The results are crystal-clear and as expected, vector is very bad at inserting elements to the front. The list and the deque results are almost invisible in the graph because it is a free operation for the two data structures. This does not need further explanations. There is no need to change the data size, it will only make vector much slower and my processor hotter.

Sort

The next operation that is tested is the time necessary to sort the data structures. For the vector and the deque std::sort is used and for a list the member function sort is used.

For a small data type, the list is several times slower than the other two data structures. This is again due to the very poor spatial locality of the list during the search. vector is slightly faster than a deque, but the difference is not very significant.

If we increase the size:

The order remains the same but the difference between the list and the other is decreasing.

With a 1KB data type:

The list is almost five times faster than the vector and the deque which are both performing the same (with a very slight advantage for vector).

If we use the non-trivial data type:

Again, the cost of the operators of this type have a strong impact on the vector and deque.

Destruction

The next test is to calculate the time necessary to the destruction of a container. The containers are dynamically allocated, are filled with n numbers and then their destruction time (via delete) is computed.

The results are already interesting. The vector is almost free to destroy, which is logical because that incurs only freeing one array and the vector itself. The deque is slower due to the freeing of each segments. But the list is much more costly than the other two, more than an order of magnitude slower. This is expected because the list have to free the dynamic memory of each node and also has to iterate through all the elements which we saw was slow.

If we increase the data type:

This time we can see that the deque is three times slower than a vector and that the list is still an order of magnitude slower than a vector ! However, the is less difference than before.

With our biggest data type, now:

There is no more difference between list and deque. The vector is still twice faster than them.
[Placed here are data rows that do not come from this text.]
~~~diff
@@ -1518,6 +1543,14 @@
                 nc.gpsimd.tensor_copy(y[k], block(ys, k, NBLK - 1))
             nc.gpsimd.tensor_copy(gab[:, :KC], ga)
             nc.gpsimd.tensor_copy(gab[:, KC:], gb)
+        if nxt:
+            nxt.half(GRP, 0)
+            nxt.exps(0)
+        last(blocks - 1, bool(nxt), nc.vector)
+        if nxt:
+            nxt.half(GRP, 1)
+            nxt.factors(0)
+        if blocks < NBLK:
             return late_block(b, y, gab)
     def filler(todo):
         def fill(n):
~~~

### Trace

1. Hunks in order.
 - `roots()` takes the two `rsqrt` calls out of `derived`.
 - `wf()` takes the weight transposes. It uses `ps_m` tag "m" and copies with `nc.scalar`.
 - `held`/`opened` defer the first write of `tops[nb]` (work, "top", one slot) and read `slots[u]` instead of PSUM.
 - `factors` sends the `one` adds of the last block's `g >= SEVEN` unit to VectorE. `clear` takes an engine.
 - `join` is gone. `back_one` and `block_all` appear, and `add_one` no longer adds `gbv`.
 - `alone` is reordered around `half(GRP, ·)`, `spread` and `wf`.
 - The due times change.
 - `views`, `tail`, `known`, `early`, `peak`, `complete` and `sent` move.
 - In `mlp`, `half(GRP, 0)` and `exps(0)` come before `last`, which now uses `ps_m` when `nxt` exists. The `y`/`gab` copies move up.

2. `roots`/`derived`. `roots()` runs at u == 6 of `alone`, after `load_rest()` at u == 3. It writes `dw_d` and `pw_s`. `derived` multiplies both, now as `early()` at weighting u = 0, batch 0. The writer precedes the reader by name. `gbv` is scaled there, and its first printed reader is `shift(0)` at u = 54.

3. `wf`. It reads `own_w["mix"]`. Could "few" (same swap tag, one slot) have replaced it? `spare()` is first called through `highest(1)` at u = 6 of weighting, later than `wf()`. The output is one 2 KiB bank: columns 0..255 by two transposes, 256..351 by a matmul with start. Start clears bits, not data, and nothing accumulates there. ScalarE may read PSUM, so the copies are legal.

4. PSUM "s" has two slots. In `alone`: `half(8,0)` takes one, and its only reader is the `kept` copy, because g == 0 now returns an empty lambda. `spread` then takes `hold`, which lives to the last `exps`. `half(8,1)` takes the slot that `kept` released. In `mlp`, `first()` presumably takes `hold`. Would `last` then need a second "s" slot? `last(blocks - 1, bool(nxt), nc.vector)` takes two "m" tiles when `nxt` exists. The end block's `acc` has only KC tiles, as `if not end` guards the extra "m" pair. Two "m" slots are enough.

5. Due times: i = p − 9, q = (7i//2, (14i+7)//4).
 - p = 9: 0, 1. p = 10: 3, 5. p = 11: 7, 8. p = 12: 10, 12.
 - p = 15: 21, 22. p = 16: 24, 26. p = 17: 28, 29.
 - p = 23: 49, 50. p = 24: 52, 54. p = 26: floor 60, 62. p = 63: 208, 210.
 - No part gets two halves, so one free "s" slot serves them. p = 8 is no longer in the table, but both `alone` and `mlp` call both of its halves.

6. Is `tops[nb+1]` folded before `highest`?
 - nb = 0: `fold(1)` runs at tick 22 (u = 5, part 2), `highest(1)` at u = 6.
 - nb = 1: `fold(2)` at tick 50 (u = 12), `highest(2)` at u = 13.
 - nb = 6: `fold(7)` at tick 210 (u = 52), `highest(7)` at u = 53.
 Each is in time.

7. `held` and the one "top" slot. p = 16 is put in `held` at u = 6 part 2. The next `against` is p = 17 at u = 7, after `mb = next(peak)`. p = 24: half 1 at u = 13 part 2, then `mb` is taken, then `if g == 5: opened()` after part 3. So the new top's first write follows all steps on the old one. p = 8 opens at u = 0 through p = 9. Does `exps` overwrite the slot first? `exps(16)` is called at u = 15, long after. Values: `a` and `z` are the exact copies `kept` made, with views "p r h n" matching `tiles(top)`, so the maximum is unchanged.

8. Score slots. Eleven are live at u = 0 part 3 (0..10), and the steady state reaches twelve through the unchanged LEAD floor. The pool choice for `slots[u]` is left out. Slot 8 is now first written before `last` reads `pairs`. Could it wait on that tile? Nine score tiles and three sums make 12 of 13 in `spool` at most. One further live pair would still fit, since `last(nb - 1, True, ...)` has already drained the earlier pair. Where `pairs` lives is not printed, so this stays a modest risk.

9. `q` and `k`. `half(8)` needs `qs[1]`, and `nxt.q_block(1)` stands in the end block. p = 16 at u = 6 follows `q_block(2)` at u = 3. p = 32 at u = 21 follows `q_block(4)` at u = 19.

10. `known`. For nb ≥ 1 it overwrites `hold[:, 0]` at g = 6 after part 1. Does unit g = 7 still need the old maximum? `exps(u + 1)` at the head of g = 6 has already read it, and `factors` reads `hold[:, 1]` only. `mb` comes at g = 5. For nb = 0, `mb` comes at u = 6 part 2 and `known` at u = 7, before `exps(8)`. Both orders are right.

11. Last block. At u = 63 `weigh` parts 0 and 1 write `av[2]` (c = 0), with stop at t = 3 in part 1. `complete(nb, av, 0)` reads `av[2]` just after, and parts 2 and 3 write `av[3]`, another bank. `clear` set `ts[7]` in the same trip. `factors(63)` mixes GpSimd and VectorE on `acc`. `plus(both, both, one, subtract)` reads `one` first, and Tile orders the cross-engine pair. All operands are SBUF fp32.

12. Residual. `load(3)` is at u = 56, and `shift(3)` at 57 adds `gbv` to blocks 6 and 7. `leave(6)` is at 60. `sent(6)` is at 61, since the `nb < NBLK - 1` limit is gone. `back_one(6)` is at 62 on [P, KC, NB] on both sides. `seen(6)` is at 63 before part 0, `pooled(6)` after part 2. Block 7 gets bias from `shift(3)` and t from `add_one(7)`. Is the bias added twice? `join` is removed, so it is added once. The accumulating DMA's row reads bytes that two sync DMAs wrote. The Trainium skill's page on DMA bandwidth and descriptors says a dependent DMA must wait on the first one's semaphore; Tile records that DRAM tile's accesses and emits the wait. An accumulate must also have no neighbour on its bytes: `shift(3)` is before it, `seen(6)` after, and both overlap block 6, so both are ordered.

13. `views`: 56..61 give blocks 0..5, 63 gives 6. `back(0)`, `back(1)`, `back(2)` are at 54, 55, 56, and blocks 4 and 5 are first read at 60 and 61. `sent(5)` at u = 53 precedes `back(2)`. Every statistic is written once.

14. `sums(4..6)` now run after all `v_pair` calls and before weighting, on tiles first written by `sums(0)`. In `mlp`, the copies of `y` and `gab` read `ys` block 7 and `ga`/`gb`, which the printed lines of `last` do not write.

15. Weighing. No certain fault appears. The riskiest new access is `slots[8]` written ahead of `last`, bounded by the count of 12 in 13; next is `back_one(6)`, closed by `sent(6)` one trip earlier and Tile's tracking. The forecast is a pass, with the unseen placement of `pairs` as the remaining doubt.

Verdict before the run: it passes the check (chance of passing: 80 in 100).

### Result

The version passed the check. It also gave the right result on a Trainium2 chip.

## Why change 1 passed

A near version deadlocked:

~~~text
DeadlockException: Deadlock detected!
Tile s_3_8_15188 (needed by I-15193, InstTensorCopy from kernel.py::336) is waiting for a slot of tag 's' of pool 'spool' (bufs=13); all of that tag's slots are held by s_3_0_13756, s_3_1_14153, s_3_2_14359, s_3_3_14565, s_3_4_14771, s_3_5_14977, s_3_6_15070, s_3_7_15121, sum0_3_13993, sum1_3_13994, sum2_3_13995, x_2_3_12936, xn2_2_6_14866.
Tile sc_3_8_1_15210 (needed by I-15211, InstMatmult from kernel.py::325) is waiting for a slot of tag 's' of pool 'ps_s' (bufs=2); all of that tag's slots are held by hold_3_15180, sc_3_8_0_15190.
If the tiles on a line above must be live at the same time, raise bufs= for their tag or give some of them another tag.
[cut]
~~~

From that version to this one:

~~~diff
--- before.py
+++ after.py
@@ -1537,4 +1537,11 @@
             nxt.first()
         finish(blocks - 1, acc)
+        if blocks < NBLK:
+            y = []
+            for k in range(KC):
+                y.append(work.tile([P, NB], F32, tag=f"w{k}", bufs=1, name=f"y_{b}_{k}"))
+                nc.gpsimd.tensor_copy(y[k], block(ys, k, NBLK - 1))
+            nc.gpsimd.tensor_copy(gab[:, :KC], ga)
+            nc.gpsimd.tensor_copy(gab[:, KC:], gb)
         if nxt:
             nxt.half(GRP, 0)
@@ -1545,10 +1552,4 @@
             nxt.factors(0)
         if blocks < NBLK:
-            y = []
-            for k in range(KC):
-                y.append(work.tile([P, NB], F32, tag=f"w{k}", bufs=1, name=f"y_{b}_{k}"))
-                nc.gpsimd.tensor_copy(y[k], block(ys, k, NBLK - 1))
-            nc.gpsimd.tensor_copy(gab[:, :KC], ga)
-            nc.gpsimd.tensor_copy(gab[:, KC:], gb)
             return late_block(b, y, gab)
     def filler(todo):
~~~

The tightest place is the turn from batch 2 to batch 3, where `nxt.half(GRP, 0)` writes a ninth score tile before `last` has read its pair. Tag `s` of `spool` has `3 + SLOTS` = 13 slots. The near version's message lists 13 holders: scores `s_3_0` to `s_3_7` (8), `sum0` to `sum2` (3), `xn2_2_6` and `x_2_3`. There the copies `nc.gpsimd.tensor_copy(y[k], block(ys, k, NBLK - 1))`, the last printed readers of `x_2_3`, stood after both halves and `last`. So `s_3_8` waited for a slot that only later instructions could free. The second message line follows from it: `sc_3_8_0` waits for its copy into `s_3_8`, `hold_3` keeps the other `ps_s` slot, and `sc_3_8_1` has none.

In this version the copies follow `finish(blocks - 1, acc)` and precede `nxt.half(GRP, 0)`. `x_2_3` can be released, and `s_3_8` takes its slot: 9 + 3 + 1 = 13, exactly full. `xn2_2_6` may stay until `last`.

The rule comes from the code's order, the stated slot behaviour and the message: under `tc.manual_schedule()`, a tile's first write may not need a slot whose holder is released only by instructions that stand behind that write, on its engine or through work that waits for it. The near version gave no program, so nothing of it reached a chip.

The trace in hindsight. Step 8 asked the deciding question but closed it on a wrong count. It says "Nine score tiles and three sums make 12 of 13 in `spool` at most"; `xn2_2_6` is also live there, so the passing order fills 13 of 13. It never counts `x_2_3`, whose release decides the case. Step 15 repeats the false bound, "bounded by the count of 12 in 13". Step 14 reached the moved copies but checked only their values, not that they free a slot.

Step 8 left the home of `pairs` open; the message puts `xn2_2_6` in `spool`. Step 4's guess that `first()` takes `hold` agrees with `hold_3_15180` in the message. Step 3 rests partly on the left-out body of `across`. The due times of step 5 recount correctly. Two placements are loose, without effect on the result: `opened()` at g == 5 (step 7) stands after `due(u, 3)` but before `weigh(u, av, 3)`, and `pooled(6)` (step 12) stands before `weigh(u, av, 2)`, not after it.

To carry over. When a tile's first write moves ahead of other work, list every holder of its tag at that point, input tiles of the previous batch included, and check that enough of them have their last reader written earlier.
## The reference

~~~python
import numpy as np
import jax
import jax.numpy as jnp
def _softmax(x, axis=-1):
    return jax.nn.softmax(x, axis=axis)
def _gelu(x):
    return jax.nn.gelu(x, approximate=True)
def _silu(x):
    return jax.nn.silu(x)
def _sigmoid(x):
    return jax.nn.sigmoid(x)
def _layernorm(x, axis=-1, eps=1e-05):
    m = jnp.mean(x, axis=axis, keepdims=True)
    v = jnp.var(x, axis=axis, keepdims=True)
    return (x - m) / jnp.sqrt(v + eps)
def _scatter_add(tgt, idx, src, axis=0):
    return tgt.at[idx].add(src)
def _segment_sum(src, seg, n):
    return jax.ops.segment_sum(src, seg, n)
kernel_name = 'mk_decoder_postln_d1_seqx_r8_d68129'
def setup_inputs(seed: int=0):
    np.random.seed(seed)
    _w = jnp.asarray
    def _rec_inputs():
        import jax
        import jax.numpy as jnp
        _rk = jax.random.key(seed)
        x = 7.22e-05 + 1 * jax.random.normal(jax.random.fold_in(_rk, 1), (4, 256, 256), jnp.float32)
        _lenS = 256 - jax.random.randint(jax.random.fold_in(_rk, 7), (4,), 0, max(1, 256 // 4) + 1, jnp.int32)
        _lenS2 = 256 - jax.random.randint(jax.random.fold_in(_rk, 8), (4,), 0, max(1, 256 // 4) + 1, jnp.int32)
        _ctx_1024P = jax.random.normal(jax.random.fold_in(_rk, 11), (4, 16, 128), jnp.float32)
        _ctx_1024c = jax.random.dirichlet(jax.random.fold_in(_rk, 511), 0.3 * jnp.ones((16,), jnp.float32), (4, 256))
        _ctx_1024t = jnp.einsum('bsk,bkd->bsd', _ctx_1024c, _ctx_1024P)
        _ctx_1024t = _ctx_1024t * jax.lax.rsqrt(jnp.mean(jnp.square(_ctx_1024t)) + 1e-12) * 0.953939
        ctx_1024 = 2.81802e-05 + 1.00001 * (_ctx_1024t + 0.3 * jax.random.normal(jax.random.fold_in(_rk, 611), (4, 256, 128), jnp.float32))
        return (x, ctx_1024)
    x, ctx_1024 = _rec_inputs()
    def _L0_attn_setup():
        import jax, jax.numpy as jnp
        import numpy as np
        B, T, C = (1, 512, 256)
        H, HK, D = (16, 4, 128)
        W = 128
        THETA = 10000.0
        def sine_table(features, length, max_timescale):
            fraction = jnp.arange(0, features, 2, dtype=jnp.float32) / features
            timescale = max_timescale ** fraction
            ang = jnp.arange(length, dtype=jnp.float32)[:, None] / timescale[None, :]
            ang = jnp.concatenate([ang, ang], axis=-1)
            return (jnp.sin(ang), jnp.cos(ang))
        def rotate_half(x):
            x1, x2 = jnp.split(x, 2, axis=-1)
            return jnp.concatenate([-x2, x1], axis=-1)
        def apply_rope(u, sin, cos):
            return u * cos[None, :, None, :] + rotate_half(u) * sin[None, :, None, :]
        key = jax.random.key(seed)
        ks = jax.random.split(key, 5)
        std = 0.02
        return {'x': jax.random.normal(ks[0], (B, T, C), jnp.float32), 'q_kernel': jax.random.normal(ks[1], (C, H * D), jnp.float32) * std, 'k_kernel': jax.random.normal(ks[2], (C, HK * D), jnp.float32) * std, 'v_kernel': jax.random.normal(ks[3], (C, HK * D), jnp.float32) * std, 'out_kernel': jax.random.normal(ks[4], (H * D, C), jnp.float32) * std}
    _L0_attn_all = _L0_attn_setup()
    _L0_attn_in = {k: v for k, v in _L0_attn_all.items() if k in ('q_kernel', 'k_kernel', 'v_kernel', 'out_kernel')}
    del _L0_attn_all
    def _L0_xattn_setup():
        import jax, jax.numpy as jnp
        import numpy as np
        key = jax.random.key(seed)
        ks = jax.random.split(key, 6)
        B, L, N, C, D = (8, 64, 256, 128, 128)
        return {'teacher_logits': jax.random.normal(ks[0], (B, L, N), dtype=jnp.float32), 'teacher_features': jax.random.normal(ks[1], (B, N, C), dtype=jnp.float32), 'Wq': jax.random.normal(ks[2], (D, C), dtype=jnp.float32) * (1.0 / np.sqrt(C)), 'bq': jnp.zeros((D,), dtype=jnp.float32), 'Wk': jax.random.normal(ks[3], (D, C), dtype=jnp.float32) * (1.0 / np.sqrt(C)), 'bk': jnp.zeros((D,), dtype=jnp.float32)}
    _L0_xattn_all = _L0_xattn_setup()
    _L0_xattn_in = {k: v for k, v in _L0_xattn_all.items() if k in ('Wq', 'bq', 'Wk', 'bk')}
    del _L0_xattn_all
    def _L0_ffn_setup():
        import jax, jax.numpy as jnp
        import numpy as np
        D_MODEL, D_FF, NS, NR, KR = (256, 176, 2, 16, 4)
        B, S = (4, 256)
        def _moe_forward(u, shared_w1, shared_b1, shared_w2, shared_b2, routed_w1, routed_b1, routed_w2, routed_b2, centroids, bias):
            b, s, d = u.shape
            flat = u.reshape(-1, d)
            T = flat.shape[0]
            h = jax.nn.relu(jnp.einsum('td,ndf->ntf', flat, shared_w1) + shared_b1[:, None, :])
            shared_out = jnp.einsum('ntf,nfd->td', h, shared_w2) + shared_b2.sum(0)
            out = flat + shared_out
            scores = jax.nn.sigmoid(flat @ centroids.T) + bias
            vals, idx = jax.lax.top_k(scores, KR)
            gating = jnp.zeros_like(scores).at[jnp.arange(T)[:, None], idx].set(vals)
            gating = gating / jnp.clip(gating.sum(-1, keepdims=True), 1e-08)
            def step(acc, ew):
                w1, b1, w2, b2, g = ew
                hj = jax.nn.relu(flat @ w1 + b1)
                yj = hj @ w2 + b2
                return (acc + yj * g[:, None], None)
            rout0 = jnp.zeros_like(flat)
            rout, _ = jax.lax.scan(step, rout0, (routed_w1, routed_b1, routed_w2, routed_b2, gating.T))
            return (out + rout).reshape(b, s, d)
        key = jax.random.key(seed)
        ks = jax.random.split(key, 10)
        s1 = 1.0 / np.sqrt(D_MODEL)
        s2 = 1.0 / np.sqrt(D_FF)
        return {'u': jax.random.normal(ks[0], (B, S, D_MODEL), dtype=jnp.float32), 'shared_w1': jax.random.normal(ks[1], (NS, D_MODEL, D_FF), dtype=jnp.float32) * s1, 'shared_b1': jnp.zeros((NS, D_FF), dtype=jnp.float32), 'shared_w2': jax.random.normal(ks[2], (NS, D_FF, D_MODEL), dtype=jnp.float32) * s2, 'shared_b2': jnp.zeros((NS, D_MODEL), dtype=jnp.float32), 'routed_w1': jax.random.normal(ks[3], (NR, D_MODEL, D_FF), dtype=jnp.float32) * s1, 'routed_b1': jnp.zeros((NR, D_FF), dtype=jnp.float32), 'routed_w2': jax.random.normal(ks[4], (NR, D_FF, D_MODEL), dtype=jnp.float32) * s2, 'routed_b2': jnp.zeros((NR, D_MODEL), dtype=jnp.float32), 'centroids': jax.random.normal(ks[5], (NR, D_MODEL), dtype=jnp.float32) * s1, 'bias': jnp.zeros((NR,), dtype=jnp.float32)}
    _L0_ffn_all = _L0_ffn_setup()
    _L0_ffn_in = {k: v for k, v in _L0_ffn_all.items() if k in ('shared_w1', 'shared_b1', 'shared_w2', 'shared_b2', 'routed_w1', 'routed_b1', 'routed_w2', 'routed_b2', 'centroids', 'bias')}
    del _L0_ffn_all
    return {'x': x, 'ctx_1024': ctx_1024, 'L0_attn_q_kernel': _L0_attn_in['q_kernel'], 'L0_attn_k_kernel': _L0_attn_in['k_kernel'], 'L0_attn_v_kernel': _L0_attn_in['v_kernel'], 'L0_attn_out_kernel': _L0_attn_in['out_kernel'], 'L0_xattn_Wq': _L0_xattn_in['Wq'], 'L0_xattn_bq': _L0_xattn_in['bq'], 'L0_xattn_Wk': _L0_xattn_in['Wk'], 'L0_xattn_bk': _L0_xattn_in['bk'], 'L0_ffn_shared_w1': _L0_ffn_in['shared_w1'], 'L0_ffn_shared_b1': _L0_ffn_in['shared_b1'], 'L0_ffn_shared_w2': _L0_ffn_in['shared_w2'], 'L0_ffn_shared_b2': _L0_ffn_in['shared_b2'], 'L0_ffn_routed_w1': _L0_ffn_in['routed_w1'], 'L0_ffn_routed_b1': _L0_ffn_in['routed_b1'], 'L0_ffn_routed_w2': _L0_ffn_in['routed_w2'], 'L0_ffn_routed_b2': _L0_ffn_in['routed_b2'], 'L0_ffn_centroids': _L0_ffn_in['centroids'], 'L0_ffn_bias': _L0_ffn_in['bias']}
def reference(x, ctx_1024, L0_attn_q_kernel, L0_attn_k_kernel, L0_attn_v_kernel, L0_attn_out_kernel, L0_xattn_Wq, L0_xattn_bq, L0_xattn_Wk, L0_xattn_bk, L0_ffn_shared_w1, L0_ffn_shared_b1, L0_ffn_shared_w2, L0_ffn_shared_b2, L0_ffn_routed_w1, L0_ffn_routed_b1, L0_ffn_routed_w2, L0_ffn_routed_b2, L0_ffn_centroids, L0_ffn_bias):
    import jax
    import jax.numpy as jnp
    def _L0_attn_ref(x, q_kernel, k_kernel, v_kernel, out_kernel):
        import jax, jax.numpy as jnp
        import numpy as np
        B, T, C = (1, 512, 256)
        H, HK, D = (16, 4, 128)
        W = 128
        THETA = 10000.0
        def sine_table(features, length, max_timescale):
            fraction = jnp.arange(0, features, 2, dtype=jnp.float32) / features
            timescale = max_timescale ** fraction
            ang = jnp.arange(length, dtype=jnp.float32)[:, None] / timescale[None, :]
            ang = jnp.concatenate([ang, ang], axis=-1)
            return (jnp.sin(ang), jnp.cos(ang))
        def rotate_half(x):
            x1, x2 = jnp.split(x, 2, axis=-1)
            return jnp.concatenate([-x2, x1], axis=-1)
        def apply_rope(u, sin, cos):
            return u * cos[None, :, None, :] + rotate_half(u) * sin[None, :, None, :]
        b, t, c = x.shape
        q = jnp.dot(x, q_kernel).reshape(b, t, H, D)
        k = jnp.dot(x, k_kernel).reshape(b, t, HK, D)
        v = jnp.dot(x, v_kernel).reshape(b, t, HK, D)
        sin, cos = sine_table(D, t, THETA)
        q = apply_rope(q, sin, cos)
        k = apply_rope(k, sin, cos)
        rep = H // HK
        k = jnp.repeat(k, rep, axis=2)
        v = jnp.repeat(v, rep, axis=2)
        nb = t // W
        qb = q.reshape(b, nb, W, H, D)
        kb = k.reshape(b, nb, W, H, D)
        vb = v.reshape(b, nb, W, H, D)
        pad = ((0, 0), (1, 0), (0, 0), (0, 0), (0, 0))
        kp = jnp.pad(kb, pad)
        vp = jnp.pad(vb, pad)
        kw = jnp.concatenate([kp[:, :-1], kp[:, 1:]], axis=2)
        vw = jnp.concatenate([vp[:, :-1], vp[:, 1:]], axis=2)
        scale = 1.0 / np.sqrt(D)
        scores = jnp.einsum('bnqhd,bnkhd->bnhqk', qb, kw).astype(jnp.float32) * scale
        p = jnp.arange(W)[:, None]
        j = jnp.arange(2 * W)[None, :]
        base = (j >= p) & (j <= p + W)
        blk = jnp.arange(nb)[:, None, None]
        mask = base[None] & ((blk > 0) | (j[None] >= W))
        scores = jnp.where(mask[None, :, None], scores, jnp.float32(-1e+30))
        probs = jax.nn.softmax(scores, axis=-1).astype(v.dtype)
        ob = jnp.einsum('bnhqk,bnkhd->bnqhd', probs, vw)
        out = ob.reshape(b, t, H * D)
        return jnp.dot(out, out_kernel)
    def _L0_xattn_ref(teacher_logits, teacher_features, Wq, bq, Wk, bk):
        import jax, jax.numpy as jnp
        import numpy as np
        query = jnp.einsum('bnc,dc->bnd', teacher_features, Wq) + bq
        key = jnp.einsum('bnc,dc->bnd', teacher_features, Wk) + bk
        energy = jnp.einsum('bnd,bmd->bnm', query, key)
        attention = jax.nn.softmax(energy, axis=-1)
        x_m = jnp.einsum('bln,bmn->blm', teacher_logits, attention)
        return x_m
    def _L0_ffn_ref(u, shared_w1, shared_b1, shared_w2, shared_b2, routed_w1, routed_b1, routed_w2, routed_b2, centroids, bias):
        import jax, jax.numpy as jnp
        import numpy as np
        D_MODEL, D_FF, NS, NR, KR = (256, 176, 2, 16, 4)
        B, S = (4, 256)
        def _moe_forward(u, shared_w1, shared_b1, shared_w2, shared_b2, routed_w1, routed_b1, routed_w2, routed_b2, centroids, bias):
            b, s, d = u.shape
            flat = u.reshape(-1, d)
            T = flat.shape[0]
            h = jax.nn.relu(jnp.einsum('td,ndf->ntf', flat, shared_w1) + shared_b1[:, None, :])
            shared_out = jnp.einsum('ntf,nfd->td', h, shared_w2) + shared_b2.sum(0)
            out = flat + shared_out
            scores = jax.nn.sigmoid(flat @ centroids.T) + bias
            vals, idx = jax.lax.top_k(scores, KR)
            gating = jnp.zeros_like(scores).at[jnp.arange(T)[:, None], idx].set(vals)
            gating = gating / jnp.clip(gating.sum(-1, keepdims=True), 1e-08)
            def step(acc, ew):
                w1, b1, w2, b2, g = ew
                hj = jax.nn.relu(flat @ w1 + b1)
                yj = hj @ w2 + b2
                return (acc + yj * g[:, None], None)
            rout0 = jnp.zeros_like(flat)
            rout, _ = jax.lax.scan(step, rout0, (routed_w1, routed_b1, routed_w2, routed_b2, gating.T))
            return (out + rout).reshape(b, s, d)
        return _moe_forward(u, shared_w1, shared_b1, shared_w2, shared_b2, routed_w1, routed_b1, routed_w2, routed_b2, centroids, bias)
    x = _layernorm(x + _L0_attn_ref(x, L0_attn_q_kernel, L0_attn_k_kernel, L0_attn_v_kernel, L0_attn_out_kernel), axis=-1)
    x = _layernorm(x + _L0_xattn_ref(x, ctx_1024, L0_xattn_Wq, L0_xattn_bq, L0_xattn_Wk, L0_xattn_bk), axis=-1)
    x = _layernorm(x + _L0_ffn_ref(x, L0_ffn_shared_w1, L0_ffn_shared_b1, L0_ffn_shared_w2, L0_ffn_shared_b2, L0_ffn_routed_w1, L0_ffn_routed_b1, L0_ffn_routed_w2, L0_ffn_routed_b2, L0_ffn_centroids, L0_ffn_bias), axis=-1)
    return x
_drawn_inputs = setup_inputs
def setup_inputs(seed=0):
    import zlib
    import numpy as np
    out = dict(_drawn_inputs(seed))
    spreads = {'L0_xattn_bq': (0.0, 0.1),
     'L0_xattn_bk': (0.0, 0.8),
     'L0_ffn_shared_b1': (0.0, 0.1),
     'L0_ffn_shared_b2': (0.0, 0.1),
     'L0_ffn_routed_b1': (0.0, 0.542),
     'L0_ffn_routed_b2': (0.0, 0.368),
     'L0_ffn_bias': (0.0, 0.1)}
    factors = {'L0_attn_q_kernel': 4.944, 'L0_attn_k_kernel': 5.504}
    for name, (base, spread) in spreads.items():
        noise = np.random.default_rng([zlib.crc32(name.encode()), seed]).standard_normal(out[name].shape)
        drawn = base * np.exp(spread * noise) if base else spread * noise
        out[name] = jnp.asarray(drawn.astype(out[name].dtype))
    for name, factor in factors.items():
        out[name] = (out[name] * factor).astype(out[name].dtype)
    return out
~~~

Even if the vector is always faster than the list and deque, keep in mind that the graphs for destruction are in microseconds and so the operations are not very costly. It could make a difference is very time-sensitive application but unlikely in most applications. Moreover, destruction is made only once per data structure, generally, it is not a very important operation.

Number Crunching

Finally, we can also test a number crunching operation. Here, random elements are inserted into the container that is kept sorted. It means, that the position where the element has to be inserted is first searched by iterating through elements and the inserted. As we talk about number crunching, only 8 bytes elements are tested.

Even if there is only 100'000 elements, the list is already an order of magnitude slower than the other two data structures. If we look a the curves of the results, it is easy to see that this will be only worse with higher collection sizes. The list is absolutely not adapted for number crunching operations due to its poor spatial locality.

Conclusion

To conclude, we can get some facts about each data structure:

  • std::list is very very slow to iterate through the collection due to its very poor spatial locality.
  • std::vector and std::deque perform always faster than std::list with very small data
  • std::list handles very well large elements
  • std::deque performs better than a std::vector for inserting at random positions (especially at the front, which is constant time)
  • std::deque and std::vector do not support very well data types with high cost of copy/assignment

This draw simple conclusions on usage of each data structure:

  • Number crunching: use std::vector or std::deque
  • Linear search: use std::vector or std::deque
  • Random Insert/Remove:
    • Small data size: use std::vector
    • Large element size: use std::list (unless if intended principally for searching)
  • Non-trivial data type: use std::list unless you need the container especially for searching. But for multiple modifications of the container, it will be very slow.
  • Push to front: use std::deque or std::list

I have to say that before writing this new version of the benchmark I did not know std::deque a lot. This is a very good data structure that is very good at inserting at both ends and even in the middle while exposing a very good spatial locality. Even if sometimes slower than a vector, when the operations involves both searching and inserting in the middle, I would say that this structure should be preferred over vectors, especially for data types of medium sizes.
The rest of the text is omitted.